Carolina al principio se sintió intimidada, enfundada en un leotardo de color negro con franjas azul eléctrico, de manga larga y zapatillas de lona color crudo le parecía incomodo y a la vez algo nuevo e intrigante. Y así empezaron los mejores días de su vida; inicio entrenado 2 horas, 3 veces por semana y lo que comenzó como una actividad para cansarla y mantenerla ocupada comenzó a convertirse en su pasión, conforme pasaba el tiempo sentía la necesidad de estar ahí el mayor tiempo posible, su talento era evidente, tenia hambre de aprender, convertirse en la mejor, destacar y dar el siguiente paso, adentrarse en el mundo de las competencias entre pequeños gimnasios dentro de la ciudad pero con gran prestigio dentro de la Gimnasia.
Transcurrieron varios años en los que Carolina siguió entrenando fuerte ahora ya era una adolescente de 11 años, el deporte que ahora tanto amaba ya había dado sus primeros frutos, algunas medallas de pequeños encuentros que la motivaban a crecer cada vez más.
Sus largas jornadas de entrenamiento la habían obligado a convertirse en una estudiante responsable, pues amenazada estaba por sus padres de que, a la primera mala nota estaría fuera de la gimnasia, llegaba de la escuela hacia tarea, comía, descansaba un poco y corría al gimnasio que se encontraba a una cuadra de su casa y ahí entrenaba 6 horas todos los días, los fines de semana solo entrenaba 2 horas, era algo que ya no podía dejar de hacer.

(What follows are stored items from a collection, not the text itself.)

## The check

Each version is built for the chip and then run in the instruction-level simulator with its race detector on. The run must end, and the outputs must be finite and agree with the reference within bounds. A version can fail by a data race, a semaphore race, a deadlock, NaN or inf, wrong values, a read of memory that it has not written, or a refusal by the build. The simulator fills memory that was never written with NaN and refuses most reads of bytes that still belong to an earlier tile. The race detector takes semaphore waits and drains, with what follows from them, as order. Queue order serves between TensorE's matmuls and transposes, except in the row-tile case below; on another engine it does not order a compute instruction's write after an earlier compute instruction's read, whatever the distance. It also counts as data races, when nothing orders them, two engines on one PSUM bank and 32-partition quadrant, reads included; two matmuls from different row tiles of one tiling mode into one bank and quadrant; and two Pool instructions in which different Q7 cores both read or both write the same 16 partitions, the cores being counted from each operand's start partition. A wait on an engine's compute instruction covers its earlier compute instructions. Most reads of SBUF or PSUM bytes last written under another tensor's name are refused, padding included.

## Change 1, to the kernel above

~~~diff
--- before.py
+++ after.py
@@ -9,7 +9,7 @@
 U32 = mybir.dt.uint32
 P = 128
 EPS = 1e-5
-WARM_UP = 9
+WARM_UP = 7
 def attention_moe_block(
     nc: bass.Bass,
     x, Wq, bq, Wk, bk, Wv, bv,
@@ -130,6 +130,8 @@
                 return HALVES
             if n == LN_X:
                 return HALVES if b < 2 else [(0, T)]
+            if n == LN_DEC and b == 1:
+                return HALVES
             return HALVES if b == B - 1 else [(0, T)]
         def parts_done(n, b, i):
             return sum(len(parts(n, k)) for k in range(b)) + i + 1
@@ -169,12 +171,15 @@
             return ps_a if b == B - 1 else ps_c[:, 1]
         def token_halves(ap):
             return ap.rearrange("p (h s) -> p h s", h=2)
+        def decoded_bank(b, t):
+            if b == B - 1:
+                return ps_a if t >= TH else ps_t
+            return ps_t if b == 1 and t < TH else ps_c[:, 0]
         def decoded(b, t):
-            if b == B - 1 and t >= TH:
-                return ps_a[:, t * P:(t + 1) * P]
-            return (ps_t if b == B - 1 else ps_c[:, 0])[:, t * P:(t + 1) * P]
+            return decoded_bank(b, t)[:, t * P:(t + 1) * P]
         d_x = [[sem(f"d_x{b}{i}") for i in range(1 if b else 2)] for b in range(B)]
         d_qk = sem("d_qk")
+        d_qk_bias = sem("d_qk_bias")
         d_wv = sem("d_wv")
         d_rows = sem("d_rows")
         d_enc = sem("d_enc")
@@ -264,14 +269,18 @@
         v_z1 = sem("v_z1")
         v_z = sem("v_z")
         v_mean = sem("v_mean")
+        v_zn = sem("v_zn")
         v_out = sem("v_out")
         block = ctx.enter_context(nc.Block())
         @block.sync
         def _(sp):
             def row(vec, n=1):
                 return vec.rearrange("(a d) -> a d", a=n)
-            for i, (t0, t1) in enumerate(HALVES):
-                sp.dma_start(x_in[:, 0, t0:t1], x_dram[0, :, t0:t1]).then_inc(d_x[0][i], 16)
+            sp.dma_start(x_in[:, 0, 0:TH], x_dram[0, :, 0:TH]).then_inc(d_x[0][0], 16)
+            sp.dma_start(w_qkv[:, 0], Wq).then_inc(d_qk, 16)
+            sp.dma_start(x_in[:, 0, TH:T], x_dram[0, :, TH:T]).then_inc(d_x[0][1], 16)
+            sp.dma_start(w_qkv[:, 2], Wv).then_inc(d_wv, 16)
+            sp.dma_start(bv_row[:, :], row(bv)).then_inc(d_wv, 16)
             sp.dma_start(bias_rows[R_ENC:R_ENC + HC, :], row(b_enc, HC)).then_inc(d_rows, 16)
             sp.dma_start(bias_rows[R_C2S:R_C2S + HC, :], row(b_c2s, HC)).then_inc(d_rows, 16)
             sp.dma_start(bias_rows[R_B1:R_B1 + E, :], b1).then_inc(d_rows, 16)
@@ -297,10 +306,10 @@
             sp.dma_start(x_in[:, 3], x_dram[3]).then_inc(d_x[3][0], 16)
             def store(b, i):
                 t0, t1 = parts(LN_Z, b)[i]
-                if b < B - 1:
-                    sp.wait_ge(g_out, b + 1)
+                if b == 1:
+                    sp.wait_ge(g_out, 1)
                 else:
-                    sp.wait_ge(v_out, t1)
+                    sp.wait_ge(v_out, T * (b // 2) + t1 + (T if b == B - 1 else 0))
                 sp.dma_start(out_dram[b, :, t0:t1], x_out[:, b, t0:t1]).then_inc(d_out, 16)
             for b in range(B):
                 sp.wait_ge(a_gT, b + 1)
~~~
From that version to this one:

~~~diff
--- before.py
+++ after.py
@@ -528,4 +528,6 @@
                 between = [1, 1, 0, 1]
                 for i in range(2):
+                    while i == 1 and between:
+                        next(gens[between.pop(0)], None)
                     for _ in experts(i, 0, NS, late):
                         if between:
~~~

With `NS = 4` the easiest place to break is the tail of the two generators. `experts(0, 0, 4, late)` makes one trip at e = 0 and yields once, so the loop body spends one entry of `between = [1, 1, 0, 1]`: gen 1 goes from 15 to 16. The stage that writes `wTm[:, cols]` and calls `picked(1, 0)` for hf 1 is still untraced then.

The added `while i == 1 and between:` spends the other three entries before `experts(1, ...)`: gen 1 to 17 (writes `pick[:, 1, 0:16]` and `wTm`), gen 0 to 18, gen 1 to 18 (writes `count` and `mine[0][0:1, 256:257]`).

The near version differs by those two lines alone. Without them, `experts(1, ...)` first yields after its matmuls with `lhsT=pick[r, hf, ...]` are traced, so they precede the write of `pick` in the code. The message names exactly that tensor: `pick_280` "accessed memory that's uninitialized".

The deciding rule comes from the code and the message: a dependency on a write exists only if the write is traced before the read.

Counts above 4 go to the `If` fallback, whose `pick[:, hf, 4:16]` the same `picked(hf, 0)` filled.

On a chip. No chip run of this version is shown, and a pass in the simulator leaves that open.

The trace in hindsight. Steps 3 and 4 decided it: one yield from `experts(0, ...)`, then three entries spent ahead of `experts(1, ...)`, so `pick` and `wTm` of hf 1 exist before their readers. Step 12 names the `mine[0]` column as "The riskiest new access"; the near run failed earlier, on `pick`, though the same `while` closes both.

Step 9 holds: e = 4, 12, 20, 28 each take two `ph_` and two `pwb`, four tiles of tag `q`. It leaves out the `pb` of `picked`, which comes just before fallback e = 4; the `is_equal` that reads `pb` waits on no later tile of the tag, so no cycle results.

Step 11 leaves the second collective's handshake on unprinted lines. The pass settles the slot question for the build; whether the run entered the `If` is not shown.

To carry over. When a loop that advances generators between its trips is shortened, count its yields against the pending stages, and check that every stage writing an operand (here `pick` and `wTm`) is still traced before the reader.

Ahora con una madurez deportiva significativa, con una mentalidad y un cuerpo fuertes sentía que podría llegar muy lejos y su mirada estaba puesta ahí en las olimpiadas de Barcelona 1992, en las eliminatorias, quería sentir la adrenalina de estar en una justa de nivel profesional. El coach Edmundo se había encargado de situarla a la altura de las grandes atletas profesionales del país, había tenido oportunidad de codearse con las seleccionadas nacionales, asistir a una gran exhibición de Gimnasia en el Palacio de los Deportes, en el cual pudo conocer a su entonces ídolo Sventlana Bogiskaya, participar en exhibiciones en el IPN, en clubes deportivos de renombre, en sí, su entorno se desarrollaba entre la escuela, entrenamientos y competencias, lo único que necesitaba para ser feliz.
Carolina no pensaba en otra cosa que no era convertirse en una atleta profesional de elite, sabia que con esfuerzo disciplina que ya le habían inculcado y determinación podría lograrlo; quien entonces era su entrenador de cabecera fue convocado para ser el presidente de la Federación Mexicana de Gimnasia y él no podía dejar a su discípula quien con ya casi 15 años de edad era una promesa dentro del mundo de la Gimnasia amateur.
Llego el gran momento para Carolina, previamente en una plática con su entrenador se le planteo la posibilidad de entrar dentro del deporte que tanto le apasionaba a nivel profesional, ella no cabía de alegría y regocijo, era la oportunidad por la que tanto había esperado y luchado, jamás imagino lo que estaría por venir.
Citaron a sus padres ella no había querido ponerlos en contexto, no sabía cómo reaccionarían ante tal ofrecimiento, pero tenía la esperanza de que esto fuera motivo de orgullo y que obtendría el apoyo total de ellos para realizar su sueño. Y el gran momento llego tenían que decidir y no tenían mucho tiempo para pensar, el coach Edmundo les explico la dinámica que conllevaba convertirse en un atleta de alto rendimiento, los sacrificios que había que realizar y los beneficios que de ellos se podía obtener, les dio 3 días para pensarlo, llego el día un viernes por la tarde, el coach Edmundo llego a su casa para obtener la respuesta la cual fue un fuerte y contundente ¡NO!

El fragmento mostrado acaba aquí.